German–Romanian Economic Treaty
- Signed: March 23, 1939
- Location: Bucharest, Romania
- Signatories: Germany; Romania;
- Languages: German and Romanian

= German–Romanian Treaty for the Development of Economic Relations between the Two Countries =

1939 treaty between Germany and Romania

The German-Romanian Treaty for the Development of Economic Relations between the Two Countries was a bilateral economic agreement signed between the German and the Romanian governments in Bucharest on 23 March 1939. The agreement established German control over most aspects of Romanian economy, and thus forcing the Romanian government to join the Axis powers at a later date. According to a contemporary report by Time magazine, "in no instance of modern times has one State made such humiliating, far-reaching economic concessions to another" as Romania to Germany, the same publication considering that it transformed Romania into a "German dependency".

Ratifications were exchanged in Berlin on 20 December 1939, and the agreement became effective on 20 January 1940. It was registered in League of Nations Treaty Series on 17 January 1940.

==Background==
In late 1938 and early 1939, the German government under Hitler was carrying out some of its plans for territorial changes in Europe, which gave the German Reich more land for economic expansion. As part of that process, Czechoslovakia was overrun on 15 March 1939. In addition, the German government coveted the oil-fields of Romania, and desired to secure Romanian military cooperation in case of war.

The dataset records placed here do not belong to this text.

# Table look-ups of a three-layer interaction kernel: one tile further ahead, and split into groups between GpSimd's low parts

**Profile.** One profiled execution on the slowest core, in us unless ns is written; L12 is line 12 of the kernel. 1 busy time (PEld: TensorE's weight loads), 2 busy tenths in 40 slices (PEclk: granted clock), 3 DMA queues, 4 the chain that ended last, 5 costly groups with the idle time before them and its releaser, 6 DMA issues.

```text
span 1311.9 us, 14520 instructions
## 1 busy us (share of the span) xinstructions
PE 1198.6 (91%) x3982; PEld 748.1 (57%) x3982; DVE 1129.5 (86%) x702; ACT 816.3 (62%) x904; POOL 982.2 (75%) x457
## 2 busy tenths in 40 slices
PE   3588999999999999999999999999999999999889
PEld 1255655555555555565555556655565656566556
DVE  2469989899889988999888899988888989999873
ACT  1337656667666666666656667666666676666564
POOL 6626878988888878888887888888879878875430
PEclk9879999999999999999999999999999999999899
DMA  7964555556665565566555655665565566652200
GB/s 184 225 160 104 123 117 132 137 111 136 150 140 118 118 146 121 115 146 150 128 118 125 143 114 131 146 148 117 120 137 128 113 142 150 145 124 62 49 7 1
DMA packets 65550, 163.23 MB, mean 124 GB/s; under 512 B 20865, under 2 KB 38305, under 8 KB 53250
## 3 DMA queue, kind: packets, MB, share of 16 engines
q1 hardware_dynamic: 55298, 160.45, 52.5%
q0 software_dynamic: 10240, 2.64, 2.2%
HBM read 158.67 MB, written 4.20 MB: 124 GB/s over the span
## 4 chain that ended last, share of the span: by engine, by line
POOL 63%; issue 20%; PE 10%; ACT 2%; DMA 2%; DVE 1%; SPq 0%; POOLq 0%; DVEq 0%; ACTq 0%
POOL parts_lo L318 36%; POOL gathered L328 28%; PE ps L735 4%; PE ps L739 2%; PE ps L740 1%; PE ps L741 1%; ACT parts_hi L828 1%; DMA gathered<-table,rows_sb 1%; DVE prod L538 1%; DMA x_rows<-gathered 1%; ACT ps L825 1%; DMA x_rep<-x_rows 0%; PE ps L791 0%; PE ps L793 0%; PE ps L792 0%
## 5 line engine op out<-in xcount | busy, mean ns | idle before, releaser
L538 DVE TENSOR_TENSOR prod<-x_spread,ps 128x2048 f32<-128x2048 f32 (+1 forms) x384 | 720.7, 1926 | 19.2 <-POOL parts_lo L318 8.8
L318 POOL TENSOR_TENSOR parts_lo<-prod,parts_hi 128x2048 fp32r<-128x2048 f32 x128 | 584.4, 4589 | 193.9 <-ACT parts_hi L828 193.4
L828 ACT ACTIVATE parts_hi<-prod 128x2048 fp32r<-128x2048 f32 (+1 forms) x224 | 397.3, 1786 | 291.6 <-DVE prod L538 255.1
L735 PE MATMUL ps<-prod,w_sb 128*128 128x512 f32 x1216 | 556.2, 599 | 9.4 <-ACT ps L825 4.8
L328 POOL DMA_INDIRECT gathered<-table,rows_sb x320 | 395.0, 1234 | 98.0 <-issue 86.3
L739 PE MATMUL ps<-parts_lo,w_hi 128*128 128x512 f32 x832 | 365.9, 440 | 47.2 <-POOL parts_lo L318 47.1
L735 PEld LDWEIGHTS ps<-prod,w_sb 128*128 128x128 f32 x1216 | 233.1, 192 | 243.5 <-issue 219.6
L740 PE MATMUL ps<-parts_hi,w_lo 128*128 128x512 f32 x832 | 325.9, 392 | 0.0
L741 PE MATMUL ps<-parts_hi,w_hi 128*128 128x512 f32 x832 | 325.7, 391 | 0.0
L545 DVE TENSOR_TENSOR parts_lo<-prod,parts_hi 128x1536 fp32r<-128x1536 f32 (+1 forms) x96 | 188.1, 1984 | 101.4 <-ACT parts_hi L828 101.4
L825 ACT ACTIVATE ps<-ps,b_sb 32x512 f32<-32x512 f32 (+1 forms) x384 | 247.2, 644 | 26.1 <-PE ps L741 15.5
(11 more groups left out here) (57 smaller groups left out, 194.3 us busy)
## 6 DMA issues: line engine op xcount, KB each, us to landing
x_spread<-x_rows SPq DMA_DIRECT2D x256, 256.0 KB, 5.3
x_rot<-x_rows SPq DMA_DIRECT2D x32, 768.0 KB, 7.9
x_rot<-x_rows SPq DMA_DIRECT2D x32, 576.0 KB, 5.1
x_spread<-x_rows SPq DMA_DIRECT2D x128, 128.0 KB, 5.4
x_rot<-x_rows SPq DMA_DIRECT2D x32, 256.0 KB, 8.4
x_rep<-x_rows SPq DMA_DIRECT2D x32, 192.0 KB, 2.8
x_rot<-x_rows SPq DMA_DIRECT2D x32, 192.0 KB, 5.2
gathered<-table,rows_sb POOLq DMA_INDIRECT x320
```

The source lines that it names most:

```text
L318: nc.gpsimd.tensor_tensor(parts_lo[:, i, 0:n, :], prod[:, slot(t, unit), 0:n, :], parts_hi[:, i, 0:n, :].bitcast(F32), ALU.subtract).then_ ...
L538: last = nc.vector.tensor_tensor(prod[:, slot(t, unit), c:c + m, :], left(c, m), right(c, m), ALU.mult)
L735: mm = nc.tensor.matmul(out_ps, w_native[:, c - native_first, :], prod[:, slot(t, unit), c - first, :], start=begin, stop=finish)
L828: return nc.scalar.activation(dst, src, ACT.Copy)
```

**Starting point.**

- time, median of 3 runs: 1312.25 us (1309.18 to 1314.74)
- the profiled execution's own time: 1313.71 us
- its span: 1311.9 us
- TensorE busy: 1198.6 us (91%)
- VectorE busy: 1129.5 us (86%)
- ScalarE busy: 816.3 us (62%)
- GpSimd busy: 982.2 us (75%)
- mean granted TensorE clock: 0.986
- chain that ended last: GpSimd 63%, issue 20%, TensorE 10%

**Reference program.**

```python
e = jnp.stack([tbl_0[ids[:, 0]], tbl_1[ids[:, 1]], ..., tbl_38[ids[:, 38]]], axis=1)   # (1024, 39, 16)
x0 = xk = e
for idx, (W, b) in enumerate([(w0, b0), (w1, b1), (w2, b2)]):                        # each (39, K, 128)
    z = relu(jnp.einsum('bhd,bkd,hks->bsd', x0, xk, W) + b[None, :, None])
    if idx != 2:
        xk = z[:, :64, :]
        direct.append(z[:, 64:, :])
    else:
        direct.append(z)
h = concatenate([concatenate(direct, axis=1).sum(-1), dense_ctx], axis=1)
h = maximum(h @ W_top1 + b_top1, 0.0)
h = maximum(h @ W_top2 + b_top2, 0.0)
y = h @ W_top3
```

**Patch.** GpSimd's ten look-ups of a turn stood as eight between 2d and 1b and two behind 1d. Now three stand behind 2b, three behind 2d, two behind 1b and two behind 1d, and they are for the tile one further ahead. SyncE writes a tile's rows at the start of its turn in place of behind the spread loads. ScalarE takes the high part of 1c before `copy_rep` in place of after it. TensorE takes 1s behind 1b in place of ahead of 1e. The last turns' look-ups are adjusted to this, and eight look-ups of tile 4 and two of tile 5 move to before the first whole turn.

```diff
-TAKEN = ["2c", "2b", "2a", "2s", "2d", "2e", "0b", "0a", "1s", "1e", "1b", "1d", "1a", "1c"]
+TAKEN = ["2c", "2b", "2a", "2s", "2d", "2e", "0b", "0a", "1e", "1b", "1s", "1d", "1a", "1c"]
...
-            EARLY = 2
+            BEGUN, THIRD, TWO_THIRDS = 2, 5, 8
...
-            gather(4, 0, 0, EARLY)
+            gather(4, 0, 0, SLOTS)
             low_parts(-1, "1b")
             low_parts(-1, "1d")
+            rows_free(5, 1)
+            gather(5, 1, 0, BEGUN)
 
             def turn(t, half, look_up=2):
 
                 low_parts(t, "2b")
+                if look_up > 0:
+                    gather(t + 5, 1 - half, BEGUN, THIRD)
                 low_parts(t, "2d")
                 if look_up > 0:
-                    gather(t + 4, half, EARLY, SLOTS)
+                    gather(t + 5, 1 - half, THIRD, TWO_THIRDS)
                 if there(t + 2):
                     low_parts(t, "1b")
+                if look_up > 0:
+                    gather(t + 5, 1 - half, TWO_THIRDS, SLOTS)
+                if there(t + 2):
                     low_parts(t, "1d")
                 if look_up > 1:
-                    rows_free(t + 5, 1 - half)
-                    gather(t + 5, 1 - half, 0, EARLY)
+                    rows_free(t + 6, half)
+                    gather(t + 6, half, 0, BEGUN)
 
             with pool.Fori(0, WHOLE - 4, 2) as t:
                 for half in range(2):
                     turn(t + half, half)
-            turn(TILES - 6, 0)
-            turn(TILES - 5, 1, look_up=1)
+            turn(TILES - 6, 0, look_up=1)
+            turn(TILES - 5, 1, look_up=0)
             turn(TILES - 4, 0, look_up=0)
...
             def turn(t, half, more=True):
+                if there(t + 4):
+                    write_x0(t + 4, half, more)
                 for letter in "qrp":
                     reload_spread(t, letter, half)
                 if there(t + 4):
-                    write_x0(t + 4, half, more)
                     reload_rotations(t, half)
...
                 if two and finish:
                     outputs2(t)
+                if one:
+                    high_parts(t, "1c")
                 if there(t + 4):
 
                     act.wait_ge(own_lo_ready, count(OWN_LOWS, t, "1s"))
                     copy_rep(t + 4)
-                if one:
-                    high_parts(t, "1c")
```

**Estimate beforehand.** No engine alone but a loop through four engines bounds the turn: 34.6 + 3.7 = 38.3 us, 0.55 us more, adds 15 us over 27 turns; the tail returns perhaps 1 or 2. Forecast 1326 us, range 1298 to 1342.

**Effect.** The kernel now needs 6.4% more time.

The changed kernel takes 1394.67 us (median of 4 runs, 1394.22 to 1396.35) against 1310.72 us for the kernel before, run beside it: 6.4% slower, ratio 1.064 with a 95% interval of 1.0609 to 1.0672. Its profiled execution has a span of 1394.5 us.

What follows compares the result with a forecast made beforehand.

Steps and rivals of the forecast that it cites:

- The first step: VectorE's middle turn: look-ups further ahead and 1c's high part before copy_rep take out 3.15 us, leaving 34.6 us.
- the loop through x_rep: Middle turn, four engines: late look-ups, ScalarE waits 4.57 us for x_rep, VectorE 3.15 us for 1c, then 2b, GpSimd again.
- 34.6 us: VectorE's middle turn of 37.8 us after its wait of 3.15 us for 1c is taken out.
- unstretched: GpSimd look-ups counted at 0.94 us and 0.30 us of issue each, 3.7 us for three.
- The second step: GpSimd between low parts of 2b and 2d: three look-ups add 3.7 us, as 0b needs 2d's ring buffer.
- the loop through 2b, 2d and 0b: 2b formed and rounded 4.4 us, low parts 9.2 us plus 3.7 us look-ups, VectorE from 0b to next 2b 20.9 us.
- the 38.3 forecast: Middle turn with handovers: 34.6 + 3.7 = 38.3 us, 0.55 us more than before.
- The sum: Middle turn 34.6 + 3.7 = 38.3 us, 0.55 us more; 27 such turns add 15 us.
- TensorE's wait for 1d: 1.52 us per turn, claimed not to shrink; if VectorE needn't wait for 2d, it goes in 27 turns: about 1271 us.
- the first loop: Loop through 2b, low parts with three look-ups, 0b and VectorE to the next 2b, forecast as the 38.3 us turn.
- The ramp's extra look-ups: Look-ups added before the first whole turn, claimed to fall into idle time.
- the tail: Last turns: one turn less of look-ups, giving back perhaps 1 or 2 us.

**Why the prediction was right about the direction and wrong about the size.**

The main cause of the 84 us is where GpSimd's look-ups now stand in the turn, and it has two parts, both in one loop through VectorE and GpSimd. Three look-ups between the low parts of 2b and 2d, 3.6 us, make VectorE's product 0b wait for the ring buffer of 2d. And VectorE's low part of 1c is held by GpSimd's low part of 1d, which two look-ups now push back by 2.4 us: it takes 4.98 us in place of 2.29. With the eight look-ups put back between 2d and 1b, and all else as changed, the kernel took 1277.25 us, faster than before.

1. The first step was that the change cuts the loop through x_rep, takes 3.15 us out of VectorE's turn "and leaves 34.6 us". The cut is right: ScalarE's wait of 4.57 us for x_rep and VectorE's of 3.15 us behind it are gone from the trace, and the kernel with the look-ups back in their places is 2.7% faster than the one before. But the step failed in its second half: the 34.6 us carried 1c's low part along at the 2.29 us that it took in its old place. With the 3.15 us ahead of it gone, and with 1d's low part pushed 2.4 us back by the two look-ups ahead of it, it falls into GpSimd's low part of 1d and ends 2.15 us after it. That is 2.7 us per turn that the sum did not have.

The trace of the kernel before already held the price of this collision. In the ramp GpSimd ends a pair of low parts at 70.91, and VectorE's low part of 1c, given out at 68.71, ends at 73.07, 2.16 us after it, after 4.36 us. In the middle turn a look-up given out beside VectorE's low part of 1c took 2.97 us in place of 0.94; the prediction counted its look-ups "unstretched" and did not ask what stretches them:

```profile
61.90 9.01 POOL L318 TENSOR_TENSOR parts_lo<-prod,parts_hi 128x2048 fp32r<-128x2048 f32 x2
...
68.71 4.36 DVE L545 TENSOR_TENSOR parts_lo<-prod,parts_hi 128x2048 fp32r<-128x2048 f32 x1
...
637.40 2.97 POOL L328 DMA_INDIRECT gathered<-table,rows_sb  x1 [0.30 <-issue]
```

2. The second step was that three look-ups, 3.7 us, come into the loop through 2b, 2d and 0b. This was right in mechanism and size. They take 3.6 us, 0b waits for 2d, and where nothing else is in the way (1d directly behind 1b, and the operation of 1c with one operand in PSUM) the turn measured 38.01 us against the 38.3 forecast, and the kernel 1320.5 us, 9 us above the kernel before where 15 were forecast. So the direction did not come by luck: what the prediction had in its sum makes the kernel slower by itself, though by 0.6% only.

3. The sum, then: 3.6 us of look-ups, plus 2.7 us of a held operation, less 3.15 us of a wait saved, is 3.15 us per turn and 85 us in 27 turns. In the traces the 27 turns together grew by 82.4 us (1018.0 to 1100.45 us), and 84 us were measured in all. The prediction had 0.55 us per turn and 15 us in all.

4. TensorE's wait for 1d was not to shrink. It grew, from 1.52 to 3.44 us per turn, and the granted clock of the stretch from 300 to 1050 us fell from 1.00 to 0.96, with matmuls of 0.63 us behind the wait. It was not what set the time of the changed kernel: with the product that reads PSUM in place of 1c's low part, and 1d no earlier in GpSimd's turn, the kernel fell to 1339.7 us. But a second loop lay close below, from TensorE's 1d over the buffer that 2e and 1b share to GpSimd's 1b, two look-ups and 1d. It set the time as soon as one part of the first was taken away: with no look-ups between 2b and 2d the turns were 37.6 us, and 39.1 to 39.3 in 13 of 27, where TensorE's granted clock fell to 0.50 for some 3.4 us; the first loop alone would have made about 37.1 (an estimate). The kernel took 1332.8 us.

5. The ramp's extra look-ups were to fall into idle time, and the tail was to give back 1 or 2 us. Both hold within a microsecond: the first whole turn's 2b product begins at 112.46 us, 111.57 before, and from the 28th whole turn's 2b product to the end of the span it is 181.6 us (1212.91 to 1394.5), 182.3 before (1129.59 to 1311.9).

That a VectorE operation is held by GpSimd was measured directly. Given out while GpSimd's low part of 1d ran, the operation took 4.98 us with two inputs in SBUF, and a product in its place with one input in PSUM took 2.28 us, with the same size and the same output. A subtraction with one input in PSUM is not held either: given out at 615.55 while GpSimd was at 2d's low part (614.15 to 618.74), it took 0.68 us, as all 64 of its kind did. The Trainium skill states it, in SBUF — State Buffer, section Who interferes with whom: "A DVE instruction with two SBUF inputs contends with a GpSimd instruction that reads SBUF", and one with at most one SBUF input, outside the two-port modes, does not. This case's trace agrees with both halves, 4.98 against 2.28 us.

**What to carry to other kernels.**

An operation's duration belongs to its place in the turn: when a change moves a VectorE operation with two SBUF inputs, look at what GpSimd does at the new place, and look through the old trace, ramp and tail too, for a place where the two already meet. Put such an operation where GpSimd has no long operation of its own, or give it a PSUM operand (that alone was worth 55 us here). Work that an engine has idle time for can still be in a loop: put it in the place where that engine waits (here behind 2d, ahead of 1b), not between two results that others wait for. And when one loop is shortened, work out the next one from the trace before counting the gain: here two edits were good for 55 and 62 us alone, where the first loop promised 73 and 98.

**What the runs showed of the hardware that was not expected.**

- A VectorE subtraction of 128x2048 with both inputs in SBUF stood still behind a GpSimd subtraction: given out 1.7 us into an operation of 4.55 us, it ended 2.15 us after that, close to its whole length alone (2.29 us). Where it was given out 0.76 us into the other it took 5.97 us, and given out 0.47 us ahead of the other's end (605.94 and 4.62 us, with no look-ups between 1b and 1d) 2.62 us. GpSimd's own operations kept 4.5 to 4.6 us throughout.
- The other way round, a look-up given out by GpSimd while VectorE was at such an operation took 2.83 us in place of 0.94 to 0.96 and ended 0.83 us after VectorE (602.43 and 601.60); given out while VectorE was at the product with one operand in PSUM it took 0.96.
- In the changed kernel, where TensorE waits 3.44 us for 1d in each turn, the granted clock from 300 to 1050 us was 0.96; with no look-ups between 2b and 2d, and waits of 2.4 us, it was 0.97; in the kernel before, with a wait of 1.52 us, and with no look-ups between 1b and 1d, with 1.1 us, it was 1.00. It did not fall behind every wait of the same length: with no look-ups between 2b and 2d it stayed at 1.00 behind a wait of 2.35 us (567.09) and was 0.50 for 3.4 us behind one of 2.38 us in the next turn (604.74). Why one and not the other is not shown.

==Terms of the agreement==
The agreement provided for delivery of various Romanian goods to Germany in the fields of agriculture, timber and oil. In exchange, the German government undertook to supply the Romanian government with technical know-how and military equipment which might be required. The agreement also gave trade benefits to German companies in Romania, in the form of free trade zones. The agreement was designated for a period of ten years, with the possibility of extension.

==Aftermath==
The agreement strengthened the Third Reich economically and placed at its disposal the resources of Romania at a time Hitler was planning to invade Poland. The British government was alarmed by that development, and on 13 April 1939 committed itself to the defense of Romania from German aggressive designs on its sovereignty. However, the Romanian government assessed that British support will not be effective, and this evaluation seemed even more realistic following the German occupation of Poland in September 1939 and France in May–June 1940, and British withdrawal from the continent at the same time. As a result, the Romanian government decided to cooperate with the German government and on 23 November 1940 joined the Axis powers.